What would you do if you were sitting quietly in your living room when two mysterious strangers appeared from out of nowhere -- and then told you they were "ascended masters" who had come to reveal some shocking secrets of existence and teach you the miraculous powers of forgiveness? Would you call the cops? Call a psychiatrist? Call out for pizza? When two such teachers appeared before Gary Renard in 1992, he chose to listen to them (and ask a lot of impertinent questions). The result is this startling book: an extraordinary record of 17 mind-bending conversations that took place over nearly a decade, reorienting the author's life and giving the world an uncompromising perspective on A Course in Miracles -- a spiritual teaching destined to change human history.

 
I Ching or Book of Changes
(Arkana)
 
The I Ching was originally used for divination, kind of like palm reading or interpreting the stars. It differs from simple prognostication, however, in that it demands us, as diviners, to cultivate an understanding of the world and ourselves. Without this understanding, the text is useless, hence the value of the commentaries, particularly Wilhelm's. He is able to offer enormous assistance because he spent the better part of a decade in China studying under classically trained scholars.

 

The Luminous Life: How to Shine like the Sun
by Peter Rosen
 
From the author: This book was written to depict heroes as they should be, mentors to emulate. I hope this book gives you the encouragement to stretch and reach for your highest self. May you break down all the prison walls of limitation. May you fly into the light of the Luminous Life.

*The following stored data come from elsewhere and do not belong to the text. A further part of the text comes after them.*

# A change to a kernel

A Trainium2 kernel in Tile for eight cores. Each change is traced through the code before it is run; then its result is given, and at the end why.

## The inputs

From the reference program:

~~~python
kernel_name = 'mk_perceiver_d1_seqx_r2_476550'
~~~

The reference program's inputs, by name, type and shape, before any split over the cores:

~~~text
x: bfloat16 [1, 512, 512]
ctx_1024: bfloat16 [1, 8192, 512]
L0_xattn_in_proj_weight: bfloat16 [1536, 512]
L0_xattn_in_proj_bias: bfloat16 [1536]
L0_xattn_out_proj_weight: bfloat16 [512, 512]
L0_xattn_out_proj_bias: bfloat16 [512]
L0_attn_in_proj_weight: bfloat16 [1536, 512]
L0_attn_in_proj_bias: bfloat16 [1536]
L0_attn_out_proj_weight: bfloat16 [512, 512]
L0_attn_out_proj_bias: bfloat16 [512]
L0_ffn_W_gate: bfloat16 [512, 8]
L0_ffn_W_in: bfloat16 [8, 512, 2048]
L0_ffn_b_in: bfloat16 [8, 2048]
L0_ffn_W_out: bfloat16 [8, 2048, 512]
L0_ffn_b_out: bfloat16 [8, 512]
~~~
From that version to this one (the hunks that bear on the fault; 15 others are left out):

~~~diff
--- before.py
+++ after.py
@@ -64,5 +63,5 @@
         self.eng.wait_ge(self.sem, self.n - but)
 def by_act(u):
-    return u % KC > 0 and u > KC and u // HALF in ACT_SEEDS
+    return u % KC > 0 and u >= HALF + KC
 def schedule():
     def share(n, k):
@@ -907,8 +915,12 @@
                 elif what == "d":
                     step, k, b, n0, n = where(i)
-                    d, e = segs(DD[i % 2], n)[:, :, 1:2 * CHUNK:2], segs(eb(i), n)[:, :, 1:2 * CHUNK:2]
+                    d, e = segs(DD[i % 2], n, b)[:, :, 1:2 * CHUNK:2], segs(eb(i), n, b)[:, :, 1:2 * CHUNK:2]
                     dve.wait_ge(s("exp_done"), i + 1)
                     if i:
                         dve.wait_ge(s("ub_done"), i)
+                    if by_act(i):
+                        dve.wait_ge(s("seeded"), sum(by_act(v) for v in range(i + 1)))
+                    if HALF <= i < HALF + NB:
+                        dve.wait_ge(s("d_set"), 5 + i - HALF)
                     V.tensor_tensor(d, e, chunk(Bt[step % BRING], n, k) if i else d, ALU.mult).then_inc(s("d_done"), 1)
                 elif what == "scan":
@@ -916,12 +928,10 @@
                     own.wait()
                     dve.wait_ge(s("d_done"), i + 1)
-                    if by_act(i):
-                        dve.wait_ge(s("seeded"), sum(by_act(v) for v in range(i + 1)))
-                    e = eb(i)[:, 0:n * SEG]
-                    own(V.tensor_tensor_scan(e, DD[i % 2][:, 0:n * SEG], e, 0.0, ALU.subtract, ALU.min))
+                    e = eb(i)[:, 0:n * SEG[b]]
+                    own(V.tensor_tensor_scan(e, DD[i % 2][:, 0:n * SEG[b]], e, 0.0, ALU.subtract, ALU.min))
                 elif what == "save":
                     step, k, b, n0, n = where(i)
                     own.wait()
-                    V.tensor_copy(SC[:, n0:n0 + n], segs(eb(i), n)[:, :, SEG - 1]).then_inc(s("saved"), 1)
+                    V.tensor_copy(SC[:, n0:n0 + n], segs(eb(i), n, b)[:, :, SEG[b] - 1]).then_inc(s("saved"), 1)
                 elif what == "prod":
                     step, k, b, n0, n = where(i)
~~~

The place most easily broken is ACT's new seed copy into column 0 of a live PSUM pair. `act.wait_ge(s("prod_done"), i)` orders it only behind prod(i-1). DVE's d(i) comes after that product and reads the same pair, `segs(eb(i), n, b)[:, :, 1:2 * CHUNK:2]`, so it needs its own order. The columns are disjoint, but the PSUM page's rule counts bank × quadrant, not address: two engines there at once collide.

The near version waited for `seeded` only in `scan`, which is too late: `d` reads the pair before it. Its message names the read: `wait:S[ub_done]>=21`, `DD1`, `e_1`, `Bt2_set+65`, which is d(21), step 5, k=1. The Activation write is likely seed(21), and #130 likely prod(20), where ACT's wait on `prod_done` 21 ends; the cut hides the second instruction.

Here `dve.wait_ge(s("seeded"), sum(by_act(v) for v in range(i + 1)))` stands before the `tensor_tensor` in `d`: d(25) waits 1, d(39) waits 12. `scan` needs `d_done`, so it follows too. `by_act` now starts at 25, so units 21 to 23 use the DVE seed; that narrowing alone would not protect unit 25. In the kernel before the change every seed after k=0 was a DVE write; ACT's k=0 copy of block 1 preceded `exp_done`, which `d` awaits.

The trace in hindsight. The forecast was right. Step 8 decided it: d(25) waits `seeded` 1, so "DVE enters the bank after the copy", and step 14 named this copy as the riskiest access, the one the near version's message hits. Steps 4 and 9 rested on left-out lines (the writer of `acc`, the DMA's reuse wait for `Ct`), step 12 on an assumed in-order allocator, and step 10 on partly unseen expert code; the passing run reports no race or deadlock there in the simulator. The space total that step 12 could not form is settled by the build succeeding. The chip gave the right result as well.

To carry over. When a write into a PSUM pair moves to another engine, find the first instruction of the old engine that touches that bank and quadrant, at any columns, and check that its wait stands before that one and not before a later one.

The Power of Intention: Learning to Co-Create Your World Your Way
by Wayne W. Dyer
 
Intention is generally viewed as a pit-bull kind of determination propelling one to succeed at all costs by never giving up on an inner picture. However, intention is viewed very differently in this book. Dyer has researched intention as a force in the universe that allows the act of creation to take place. This book explores intention - not as something you do - but as an energy you're a part of. We're all intended here through the invisible power of intention. This is the first book to look at intention as a field of energy that you can access to begin co-creating your life with the power of intention.

 
The Wisdom of Insecurity
by Alan Watts
 
Helps you to realize that life and self are movement, an endlessly changing present that we can not hold on to. Our sense of 'insecurity' is our trying to make things permanent--typically by regretting the past, worrying about the future, but always doing so in a present moment of which we thus are not aware. As Watts uses the term, 'insecurity' does not refer to a psychological state to be overcome, but rather is a reference to the changing nature of everything.